When analyzing both papers, the authors reported no change in acromiohumeral (AHD) distance in SCR using dermal grafts while there was an increase of 4.1mm in the fascia lata group. This suggests that SCR using the dermal allograft did not improve superior stability resulting in higher graft tear rates (55% vs 5% in the autograft group). A graft thickness of 8mm was needed in the autograft group to restore superior stability, while only 1-3mm of allograft thickness was used and, when required, augmented using biologic or suture constructs.

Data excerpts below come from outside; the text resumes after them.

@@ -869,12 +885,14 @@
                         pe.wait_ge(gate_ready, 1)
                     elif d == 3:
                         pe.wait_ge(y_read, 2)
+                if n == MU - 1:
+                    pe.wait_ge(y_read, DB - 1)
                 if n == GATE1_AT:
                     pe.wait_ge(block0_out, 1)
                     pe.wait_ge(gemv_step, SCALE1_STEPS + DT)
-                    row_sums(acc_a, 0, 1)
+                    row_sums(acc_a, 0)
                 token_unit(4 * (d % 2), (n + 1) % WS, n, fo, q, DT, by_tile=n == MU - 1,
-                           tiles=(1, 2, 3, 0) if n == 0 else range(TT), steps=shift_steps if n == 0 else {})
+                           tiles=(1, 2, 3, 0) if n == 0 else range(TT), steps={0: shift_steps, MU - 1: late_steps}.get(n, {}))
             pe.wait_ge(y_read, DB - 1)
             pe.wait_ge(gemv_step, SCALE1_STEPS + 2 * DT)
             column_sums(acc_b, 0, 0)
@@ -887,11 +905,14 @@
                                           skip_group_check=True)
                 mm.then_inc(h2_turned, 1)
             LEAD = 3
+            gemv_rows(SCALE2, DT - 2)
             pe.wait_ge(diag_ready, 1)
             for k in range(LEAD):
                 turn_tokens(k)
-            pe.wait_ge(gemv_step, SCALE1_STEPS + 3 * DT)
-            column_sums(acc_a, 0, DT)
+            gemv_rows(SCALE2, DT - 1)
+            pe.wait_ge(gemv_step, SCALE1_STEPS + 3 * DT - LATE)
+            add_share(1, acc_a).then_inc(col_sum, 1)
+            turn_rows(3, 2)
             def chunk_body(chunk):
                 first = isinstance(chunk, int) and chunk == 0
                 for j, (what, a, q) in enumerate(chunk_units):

Denard et al also mentions that the Hamada classification was able to give an insight into the prognosis of SCR outcomes where they had recommended surgery in grade 1 & 2 but not for severe cases of grade 3-4. Mihata et al disagrees in this respect, noting improved shoulder function using allografts for grades 3 & 4 in their experience. Mihata et al also advised that thicker and stiffer allografts should be used to try and achieve superior stability if allograft was to be used in Hamada grade 3 & 4.

Denard et al had also warned regarding performing SCR in a patient with irreparable subscapularis tendon as this would not balance the force – couple (posterior would be greater than anterior) as the graft was attached more postero-superiorly. However, Mihata et al felt that the patients who received a fascia lata graft had better outcomes despite having an irreparable subscapularis. A biceps tenotomy or tenodesis was performed in all of Denard et al’s cases unless there was already a complete biceps tendon tear. Mihata et al reported that this step was unnecessary as the pain from the biceps tendon improved once the graft had healed [11, 12].

 

Conclusion

Success of arthroscopic SCR surgery depends on the success of graft healing, immaterial on whether allograft or autograft was to be used. With successful graft healing, excellent ASES and VAS outcome scores can be expected with either graft material. There was an associated donor site morbidity in the fascia lata group. However, this was balanced with the lower number of re-tears. There is a need for more research into the development of stiffer and thicker allografts which may improve AHD scores and provide increased superior shoulder stability.